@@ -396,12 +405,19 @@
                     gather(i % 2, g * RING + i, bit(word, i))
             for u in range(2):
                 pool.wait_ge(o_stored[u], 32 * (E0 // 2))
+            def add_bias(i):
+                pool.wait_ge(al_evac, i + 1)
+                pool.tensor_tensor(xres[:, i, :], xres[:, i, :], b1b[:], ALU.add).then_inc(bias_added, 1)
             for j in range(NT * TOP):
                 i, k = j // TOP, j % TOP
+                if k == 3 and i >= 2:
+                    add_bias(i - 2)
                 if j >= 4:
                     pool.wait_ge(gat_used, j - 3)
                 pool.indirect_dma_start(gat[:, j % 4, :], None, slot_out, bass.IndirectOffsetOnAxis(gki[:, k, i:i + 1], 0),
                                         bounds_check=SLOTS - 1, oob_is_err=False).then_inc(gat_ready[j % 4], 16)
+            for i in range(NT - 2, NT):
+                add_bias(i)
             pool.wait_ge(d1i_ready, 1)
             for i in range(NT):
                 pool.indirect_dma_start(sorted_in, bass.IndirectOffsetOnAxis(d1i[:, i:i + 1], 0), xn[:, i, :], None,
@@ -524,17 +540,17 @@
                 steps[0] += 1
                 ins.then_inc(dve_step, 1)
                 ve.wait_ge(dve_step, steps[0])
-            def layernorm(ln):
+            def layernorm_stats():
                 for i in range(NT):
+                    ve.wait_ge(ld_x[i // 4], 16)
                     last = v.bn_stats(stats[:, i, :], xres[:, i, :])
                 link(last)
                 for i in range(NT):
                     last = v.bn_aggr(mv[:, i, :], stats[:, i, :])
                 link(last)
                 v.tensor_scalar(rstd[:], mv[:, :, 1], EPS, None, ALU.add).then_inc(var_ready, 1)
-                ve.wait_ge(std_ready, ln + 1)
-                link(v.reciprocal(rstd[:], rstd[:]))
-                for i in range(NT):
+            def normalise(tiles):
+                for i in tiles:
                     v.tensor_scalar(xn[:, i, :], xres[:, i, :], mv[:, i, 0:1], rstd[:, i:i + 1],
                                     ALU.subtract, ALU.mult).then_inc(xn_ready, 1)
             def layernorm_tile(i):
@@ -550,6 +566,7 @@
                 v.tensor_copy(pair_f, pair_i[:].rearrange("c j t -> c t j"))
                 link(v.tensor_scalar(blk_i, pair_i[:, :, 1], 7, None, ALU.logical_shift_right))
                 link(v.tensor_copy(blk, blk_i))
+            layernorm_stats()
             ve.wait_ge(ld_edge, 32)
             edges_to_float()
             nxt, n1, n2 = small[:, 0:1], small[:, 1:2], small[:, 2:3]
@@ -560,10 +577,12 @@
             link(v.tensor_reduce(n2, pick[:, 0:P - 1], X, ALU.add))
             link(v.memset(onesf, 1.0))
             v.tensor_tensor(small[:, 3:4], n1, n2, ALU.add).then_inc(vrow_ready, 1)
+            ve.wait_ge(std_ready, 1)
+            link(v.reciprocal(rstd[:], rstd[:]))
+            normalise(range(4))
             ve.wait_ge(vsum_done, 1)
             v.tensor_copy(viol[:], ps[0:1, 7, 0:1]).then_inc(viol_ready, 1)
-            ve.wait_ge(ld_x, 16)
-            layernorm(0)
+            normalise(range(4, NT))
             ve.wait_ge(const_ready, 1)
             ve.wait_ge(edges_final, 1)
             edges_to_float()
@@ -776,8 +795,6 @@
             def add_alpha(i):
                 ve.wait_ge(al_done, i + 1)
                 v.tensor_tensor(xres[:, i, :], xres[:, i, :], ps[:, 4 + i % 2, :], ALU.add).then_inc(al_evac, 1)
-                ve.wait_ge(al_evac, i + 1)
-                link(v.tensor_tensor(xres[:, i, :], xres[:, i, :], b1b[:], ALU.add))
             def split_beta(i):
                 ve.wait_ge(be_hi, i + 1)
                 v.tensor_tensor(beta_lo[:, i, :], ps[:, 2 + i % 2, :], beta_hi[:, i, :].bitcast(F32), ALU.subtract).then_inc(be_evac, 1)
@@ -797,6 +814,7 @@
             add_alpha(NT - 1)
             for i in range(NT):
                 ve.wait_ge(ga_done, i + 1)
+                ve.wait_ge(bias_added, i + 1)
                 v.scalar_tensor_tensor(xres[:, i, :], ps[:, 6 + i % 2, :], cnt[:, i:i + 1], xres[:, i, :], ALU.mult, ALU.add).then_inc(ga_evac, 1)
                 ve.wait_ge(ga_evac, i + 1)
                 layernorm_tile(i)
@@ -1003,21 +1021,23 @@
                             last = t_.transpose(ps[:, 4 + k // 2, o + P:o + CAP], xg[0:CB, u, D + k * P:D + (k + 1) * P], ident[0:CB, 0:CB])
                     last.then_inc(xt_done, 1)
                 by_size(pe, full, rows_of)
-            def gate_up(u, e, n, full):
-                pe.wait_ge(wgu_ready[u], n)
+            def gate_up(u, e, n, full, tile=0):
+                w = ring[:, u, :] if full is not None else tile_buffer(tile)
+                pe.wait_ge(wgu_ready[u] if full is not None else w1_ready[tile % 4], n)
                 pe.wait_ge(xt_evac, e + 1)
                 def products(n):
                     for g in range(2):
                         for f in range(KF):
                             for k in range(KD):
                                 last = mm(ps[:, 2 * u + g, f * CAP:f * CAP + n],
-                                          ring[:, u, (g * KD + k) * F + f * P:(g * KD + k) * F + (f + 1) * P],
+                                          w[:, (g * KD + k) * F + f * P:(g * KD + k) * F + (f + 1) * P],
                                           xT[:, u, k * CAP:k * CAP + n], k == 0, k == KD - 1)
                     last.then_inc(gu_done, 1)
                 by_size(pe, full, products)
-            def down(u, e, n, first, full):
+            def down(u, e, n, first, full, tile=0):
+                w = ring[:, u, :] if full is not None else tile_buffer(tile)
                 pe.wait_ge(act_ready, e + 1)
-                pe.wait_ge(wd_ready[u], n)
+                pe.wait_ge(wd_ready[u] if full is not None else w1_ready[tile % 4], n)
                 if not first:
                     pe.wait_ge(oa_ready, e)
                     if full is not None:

━━━━━━

● **TASK INSTRUCTIONS**
Each line above is to be reproduced exactly. Leave none out.

● **RESPONSE TO THE EXERCISE**
@@ -396,12 +405,19 @@
                     gather(i % 2, g * RING + i, bit(word, i))
             for u in range(2):
                 pool.wait_ge(o_stored[u], 32 * (E0 // 2))
+            def add_bias(i):
+                pool.wait_ge(al_evac, i + 1)
+                pool.tensor_tensor(xres[:, i, :], xres[:, i, :], b1b[:], ALU.add).then_inc(bias_added, 1)
             for j in range(NT * TOP):
                 i, k = j // TOP, j % TOP
+                if k == 3 and i >= 2:
+                    add_bias(i - 2)
                 if j >= 4:
                     pool.wait_ge(gat_used, j - 3)
                 pool.indirect_dma_start(gat[:, j % 4, :], None, slot_out, bass.IndirectOffsetOnAxis(gki[:, k, i:i + 1], 0),
                                         bounds_check=SLOTS - 1, oob_is_err=False).then_inc(gat_ready[j % 4], 16)
+            for i in range(NT - 2, NT):
+                add_bias(i)
             pool.wait_ge(d1i_ready, 1)
             for i in range(NT):
                 pool.indirect_dma_start(sorted_in, bass.IndirectOffsetOnAxis(d1i[:, i:i + 1], 0), xn[:, i, :], None,
@@ -524,17 +540,17 @@
                 steps[0] += 1
                 ins.then_inc(dve_step, 1)
                 ve.wait_ge(dve_step, steps[0])
-            def layernorm(ln):
+            def layernorm_stats():
                 for i in range(NT):
+                    ve.wait_ge(ld_x[i // 4], 16)
                     last = v.bn_stats(stats[:, i, :], xres[:, i, :])
                 link(last)
                 for i in range(NT):
                     last = v.bn_aggr(mv[:, i, :], stats[:, i, :])
                 link(last)
                 v.tensor_scalar(rstd[:], mv[:, :, 1], EPS, None, ALU.add).then_inc(var_ready, 1)
-                ve.wait_ge(std_ready, ln + 1)
-                link(v.reciprocal(rstd[:], rstd[:]))
-                for i in range(NT):
+            def normalise(tiles):
+                for i in tiles:
                     v.tensor_scalar(xn[:, i, :], xres[:, i, :], mv[:, i, 0:1], rstd[:, i:i + 1],
                                     ALU.subtract, ALU.mult).then_inc(xn_ready, 1)
             def layernorm_tile(i):
@@ -550,6 +566,7 @@
                 v.tensor_copy(pair_f, pair_i[:].rearrange("c j t -> c t j"))
                 link(v.tensor_scalar(blk_i, pair_i[:, :, 1], 7, None, ALU.logical_shift_right))
                 link(v.tensor_copy(blk, blk_i))
+            layernorm_stats()
             ve.wait_ge(ld_edge, 32)
             edges_to_float()
             nxt, n1, n2 = small[:, 0:1], small[:, 1:2], small[:, 2:3]
@@ -560,10 +577,12 @@
             link(v.tensor_reduce(n2, pick[:, 0:P - 1], X, ALU.add))
             link(v.memset(onesf, 1.0))
             v.tensor_tensor(small[:, 3:4], n1, n2, ALU.add).then_inc(vrow_ready, 1)
+            ve.wait_ge(std_ready, 1)
+            link(v.reciprocal(rstd[:], rstd[:]))
+            normalise(range(4))
             ve.wait_ge(vsum_done, 1)
             v.tensor_copy(viol[:], ps[0:1, 7, 0:1]).then_inc(viol_ready, 1)
-            ve.wait_ge(ld_x, 16)
-            layernorm(0)
+            normalise(range(4, NT))
             ve.wait_ge(const_ready, 1)
             ve.wait_ge(edges_final, 1)
             edges_to_float()
@@ -776,8 +795,6 @@
             def add_alpha(i):
                 ve.wait_ge(al_done, i + 1)
                 v.tensor_tensor(xres[:, i, :], xres[:, i, :], ps[:, 4 + i % 2, :], ALU.add).then_inc(al_evac, 1)
-                ve.wait_ge(al_evac, i + 1)
-                link(v.tensor_tensor(xres[:, i, :], xres[:, i, :], b1b[:], ALU.add))
             def split_beta(i):
                 ve.wait_ge(be_hi, i + 1)
                 v.tensor_tensor(beta_lo[:, i, :], ps[:, 2 + i % 2, :], beta_hi[:, i, :].bitcast(F32), ALU.subtract).then_inc(be_evac, 1)
@@ -797,6 +814,7 @@
             add_alpha(NT - 1)
             for i in range(NT):
                 ve.wait_ge(ga_done, i + 1)
+                ve.wait_ge(bias_added, i + 1)
                 v.scalar_tensor_tensor(xres[:, i, :], ps[:, 6 + i % 2, :], cnt[:, i:i + 1], xres[:, i, :], ALU.mult, ALU.add).then_inc(ga_evac, 1)
                 ve.wait_ge(ga_evac, i + 1)
                 layernorm_tile(i)
@@ -1003,21 +1021,23 @@
                             last = t_.transpose(ps[:, 4 + k // 2, o + P:o + CAP], xg[0:CB, u, D + k * P:D + (k + 1) * P], ident[0:CB, 0:CB])
                     last.then_inc(xt_done, 1)
                 by_size(pe, full, rows_of)
-            def gate_up(u, e, n, full):
-                pe.wait_ge(wgu_ready[u], n)
+            def gate_up(u, e, n, full, tile=0):
+                w = ring[:, u, :] if full is not None else tile_buffer(tile)
+                pe.wait_ge(wgu_ready[u] if full is not None else w1_ready[tile % 4], n)
                 pe.wait_ge(xt_evac, e + 1)
                 def products(n):
                     for g in range(2):
                         for f in range(KF):
                             for k in range(KD):
                                 last = mm(ps[:, 2 * u + g, f * CAP:f * CAP + n],
-                                          ring[:, u, (g * KD + k) * F + f * P:(g * KD + k) * F + (f + 1) * P],
+                                          w[:, (g * KD + k) * F + f * P:(g * KD + k) * F + (f + 1) * P],
                                           xT[:, u, k * CAP:k * CAP + n], k == 0, k == KD - 1)
                     last.then_inc(gu_done, 1)
                 by_size(pe, full, products)
-            def down(u, e, n, first, full):
+            def down(u, e, n, first, full, tile=0):
+                w = ring[:, u, :] if full is not None else tile_buffer(tile)
                 pe.wait_ge(act_ready, e + 1)
-                pe.wait_ge(wd_ready[u], n)
+                pe.wait_ge(wd_ready[u] if full is not None else w1_ready[tile % 4], n)
                 if not first:
                     pe.wait_ge(oa_ready, e)
                     if full is not None:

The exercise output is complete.